Diamondcorp Survives Power Cuts and Lightning Strikes to Maintain Production

By Rob Davies


Mining is a difficult enough business without acts of god interfering with production. Paul Loudon, Managing Director of Diamondcorp, spoke to Minews recently and ran through some of the problems he and his team have faced at the Lace Mine in the Free State Province of South Africa. Unseasonably high rainfall, lightning strikes, and power outages closely followed by power surges which then damage electrical equipment have been among the challenges thrown at the team commissioning production from the company’s tailings project. Despite these problems in the six months to December 2007 the mine plant produced 25, 266 carats from 324,045 tonnes of tails to give an average grade of 7.8 carats per hundred tonnes (cpht). Of that about two thirds were gem quality and 8,574 carats were sold for an average price of $64 a carat. That makes the operation self sufficient in cash flow terms.

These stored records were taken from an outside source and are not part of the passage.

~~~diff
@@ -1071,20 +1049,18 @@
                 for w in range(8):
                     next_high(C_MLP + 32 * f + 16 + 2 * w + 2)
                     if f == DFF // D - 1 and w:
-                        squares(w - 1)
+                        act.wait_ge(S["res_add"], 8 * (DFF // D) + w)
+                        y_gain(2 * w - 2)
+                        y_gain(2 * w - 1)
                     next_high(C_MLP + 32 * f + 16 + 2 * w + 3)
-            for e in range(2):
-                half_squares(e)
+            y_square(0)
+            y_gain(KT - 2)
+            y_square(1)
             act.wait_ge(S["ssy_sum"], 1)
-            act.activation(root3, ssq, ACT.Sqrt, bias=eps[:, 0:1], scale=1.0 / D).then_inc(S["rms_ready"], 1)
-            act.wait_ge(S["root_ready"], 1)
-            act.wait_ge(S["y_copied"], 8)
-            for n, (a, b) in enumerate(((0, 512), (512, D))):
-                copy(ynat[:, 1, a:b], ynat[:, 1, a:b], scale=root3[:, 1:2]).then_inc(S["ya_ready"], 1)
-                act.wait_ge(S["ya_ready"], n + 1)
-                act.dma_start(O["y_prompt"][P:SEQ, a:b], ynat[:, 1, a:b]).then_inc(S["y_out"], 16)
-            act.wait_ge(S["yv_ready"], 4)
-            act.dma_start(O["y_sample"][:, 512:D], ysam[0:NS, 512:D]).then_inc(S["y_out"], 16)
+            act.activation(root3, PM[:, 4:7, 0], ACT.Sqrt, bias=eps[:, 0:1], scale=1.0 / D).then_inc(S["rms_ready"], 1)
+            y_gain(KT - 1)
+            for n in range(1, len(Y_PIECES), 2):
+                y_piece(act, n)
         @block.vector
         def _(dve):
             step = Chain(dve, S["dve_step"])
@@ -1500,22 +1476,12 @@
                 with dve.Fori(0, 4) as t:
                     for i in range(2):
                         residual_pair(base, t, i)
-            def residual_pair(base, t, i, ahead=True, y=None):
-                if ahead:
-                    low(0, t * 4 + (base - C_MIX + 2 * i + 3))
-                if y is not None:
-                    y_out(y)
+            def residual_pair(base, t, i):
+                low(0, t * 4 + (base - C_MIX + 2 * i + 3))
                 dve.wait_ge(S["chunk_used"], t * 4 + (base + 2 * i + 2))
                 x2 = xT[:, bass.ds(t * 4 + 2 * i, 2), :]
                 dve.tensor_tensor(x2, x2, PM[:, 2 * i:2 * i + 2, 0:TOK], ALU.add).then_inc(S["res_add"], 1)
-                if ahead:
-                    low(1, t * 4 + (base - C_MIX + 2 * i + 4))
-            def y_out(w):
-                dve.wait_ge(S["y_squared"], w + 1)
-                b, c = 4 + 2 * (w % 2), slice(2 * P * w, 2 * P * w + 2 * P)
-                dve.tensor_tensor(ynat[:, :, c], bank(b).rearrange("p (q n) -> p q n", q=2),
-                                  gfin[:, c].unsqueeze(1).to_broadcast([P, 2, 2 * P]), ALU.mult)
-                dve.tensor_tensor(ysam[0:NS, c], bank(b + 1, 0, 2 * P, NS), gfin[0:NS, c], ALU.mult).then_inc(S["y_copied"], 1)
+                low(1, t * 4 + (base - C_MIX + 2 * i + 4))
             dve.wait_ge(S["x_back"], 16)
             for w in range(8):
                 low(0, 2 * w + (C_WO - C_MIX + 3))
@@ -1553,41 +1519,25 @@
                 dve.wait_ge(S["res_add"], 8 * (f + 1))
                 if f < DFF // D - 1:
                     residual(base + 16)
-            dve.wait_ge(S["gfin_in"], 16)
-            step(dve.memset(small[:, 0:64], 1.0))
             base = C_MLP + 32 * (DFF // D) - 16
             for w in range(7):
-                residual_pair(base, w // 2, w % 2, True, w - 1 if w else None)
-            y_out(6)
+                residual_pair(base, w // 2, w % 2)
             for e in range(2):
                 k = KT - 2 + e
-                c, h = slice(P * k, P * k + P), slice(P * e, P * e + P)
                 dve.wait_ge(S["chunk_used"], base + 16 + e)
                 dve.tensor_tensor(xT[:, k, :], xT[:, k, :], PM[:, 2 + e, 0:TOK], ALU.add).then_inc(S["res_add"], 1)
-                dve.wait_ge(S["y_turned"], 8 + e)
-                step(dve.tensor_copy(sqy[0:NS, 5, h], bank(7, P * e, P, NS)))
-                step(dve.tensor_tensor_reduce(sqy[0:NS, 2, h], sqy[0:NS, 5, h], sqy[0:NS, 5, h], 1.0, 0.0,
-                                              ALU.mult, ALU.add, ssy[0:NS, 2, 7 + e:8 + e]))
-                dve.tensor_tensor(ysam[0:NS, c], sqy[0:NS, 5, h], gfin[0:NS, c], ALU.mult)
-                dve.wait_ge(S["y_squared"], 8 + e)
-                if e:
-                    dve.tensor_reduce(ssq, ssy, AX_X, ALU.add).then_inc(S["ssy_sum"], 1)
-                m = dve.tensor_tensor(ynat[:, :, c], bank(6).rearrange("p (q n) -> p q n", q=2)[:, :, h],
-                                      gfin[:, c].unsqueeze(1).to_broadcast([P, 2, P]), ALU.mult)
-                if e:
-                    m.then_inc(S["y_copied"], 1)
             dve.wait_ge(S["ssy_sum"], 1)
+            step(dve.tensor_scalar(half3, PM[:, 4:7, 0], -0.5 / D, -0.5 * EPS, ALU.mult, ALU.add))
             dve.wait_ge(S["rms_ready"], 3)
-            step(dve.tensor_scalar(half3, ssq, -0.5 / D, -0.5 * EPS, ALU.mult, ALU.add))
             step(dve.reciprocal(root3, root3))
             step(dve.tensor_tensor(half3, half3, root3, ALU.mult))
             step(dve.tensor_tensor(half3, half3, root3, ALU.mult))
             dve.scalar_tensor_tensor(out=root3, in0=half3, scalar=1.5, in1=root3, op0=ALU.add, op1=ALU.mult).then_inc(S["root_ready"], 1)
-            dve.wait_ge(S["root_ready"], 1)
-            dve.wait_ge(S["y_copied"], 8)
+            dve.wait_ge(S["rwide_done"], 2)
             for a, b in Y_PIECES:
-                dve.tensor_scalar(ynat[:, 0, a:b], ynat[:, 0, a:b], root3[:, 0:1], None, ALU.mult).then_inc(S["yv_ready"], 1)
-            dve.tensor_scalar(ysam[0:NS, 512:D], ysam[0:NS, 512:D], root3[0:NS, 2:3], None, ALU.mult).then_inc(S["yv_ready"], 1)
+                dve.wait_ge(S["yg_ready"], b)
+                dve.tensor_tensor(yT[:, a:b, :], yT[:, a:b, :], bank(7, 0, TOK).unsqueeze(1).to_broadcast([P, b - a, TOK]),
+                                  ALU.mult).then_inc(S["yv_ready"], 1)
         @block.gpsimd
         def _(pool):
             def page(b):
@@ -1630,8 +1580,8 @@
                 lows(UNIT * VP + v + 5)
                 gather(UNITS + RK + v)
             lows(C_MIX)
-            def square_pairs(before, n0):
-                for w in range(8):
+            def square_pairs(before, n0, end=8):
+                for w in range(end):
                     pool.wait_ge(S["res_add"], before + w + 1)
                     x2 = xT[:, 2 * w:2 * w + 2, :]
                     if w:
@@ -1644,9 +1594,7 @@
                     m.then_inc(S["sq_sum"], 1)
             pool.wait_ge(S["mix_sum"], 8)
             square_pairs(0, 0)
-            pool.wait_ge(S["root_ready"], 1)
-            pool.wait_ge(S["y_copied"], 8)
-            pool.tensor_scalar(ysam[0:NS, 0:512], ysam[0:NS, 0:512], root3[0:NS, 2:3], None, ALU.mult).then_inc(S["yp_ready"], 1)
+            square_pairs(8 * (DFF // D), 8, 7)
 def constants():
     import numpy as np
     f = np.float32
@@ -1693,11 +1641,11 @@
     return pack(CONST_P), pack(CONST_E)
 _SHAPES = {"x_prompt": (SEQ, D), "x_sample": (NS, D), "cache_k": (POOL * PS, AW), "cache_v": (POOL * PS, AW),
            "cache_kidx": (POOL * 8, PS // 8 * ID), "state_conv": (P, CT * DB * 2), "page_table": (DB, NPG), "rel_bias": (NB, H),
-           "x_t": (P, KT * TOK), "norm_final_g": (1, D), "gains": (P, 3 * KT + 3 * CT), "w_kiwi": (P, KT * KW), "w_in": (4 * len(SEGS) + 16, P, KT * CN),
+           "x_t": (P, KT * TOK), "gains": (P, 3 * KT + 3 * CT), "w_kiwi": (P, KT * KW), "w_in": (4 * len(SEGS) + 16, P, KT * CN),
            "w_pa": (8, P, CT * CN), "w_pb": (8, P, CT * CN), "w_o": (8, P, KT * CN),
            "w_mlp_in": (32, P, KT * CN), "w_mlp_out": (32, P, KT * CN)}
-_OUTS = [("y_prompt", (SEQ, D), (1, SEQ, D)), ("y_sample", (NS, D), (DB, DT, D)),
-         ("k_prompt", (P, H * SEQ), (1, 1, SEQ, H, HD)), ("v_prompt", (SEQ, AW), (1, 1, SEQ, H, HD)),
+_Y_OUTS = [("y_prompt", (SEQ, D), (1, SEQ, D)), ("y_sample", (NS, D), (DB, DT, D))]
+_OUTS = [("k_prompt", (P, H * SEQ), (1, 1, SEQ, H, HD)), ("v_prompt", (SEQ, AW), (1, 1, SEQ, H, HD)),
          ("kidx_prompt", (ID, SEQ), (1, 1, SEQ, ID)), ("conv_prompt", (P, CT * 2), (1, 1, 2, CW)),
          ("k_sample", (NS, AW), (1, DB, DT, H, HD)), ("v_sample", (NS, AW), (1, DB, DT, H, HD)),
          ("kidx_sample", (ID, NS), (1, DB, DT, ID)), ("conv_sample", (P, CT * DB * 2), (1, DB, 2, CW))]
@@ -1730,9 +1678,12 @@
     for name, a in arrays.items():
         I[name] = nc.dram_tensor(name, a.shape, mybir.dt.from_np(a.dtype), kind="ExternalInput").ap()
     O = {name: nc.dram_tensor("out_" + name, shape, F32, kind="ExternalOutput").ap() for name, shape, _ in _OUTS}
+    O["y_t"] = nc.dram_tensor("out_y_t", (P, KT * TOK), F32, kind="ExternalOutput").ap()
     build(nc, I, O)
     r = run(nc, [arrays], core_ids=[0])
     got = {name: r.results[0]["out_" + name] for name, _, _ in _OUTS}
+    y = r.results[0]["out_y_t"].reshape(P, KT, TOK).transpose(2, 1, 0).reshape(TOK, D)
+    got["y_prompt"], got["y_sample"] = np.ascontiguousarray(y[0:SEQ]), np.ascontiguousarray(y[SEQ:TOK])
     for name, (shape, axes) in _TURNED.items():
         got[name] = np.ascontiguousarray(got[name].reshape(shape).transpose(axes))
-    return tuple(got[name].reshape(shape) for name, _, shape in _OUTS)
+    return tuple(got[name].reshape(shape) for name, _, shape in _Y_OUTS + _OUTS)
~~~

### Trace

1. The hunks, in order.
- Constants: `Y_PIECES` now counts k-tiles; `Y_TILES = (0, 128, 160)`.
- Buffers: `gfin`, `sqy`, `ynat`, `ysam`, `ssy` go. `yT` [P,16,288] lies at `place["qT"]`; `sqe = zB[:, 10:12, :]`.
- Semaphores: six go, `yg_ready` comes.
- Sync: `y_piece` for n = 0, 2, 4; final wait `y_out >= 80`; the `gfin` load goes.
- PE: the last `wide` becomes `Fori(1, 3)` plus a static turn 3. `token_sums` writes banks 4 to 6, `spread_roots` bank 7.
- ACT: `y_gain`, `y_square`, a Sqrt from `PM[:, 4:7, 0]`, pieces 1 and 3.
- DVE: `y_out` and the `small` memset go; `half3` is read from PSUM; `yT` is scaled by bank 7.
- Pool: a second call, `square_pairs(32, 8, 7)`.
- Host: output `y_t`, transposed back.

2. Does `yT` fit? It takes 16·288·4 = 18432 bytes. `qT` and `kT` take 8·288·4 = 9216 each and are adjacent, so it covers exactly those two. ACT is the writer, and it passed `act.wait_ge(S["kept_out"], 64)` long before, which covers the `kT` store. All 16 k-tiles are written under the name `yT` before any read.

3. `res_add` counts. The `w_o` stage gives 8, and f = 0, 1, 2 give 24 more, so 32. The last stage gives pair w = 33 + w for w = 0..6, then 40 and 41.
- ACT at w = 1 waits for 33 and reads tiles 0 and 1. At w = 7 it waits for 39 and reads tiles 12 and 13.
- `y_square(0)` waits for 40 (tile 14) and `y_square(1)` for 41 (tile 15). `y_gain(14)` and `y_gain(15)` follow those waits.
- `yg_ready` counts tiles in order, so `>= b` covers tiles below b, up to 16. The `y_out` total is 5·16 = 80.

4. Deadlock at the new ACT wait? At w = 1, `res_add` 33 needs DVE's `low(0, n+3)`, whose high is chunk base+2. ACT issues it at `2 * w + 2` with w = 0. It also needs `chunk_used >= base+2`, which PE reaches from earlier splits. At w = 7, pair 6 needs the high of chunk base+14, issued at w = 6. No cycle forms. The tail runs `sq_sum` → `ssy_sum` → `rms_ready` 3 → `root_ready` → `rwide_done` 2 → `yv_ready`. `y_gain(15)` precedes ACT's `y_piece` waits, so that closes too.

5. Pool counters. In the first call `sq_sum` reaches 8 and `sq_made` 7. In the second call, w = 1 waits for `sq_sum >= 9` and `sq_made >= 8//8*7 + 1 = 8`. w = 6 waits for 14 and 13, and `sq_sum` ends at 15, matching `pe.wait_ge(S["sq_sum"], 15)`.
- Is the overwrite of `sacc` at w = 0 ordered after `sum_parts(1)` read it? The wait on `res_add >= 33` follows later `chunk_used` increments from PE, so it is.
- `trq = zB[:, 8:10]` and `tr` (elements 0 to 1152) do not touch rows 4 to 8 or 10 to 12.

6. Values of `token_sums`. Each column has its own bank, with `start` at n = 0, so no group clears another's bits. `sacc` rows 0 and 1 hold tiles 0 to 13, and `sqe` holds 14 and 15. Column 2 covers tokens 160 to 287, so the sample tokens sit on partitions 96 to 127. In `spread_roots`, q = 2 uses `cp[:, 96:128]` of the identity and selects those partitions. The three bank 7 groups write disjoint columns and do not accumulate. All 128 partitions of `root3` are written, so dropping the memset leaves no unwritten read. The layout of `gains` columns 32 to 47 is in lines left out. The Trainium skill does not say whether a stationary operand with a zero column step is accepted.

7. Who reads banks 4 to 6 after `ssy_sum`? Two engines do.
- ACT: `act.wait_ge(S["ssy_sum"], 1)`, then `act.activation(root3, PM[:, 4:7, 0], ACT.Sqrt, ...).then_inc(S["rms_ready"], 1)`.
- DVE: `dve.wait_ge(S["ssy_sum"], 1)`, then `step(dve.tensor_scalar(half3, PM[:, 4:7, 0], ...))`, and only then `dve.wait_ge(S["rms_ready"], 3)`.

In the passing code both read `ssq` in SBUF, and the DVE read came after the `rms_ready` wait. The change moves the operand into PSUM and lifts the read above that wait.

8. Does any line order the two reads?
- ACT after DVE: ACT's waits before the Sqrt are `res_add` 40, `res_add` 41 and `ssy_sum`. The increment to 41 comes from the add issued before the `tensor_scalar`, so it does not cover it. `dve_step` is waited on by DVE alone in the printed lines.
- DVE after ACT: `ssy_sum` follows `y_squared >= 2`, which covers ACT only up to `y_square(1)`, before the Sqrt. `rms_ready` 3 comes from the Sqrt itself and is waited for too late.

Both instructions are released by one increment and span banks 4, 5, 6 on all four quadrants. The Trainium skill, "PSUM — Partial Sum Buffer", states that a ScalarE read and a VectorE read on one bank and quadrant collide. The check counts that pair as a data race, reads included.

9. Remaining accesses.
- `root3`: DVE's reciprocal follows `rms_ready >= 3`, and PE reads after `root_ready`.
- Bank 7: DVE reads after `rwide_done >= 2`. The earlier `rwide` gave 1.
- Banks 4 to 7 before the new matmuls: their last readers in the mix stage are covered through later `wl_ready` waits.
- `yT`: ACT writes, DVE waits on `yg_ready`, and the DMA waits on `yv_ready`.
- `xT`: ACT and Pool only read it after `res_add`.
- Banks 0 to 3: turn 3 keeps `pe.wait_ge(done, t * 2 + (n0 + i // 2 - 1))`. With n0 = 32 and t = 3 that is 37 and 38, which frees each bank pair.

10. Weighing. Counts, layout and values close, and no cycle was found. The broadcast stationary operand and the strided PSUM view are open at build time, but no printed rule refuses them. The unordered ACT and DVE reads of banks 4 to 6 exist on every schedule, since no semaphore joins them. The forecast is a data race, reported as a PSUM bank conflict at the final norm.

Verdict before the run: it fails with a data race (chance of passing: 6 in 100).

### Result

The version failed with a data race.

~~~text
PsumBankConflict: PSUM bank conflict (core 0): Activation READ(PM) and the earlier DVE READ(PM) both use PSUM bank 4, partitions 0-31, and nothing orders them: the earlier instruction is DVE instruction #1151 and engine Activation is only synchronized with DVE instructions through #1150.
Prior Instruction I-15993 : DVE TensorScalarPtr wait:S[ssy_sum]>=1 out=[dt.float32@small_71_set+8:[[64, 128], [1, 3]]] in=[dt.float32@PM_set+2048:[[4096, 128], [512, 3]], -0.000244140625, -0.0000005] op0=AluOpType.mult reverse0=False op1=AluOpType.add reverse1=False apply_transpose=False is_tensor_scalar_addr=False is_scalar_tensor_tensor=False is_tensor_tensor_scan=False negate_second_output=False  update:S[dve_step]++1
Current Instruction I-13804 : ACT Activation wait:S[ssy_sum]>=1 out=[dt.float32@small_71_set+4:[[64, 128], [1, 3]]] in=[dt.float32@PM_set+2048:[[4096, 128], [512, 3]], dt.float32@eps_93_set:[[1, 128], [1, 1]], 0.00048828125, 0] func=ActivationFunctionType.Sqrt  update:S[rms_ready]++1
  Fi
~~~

Knowing that the recovery plant works gives Paul and his team the confidence and the data to start accessing primary material from the kimberlite pipe underground. To do that a ramp will be sunk into the pipe to allow a bulk sample to be taken. At the moment Diamondcorp is using a rule of thumb that grades in the kimberlite will be two and half times that found in the tailings. That means up to 27 cpht with a valuations possibly as high as $120 a carat. None of that will be known until the...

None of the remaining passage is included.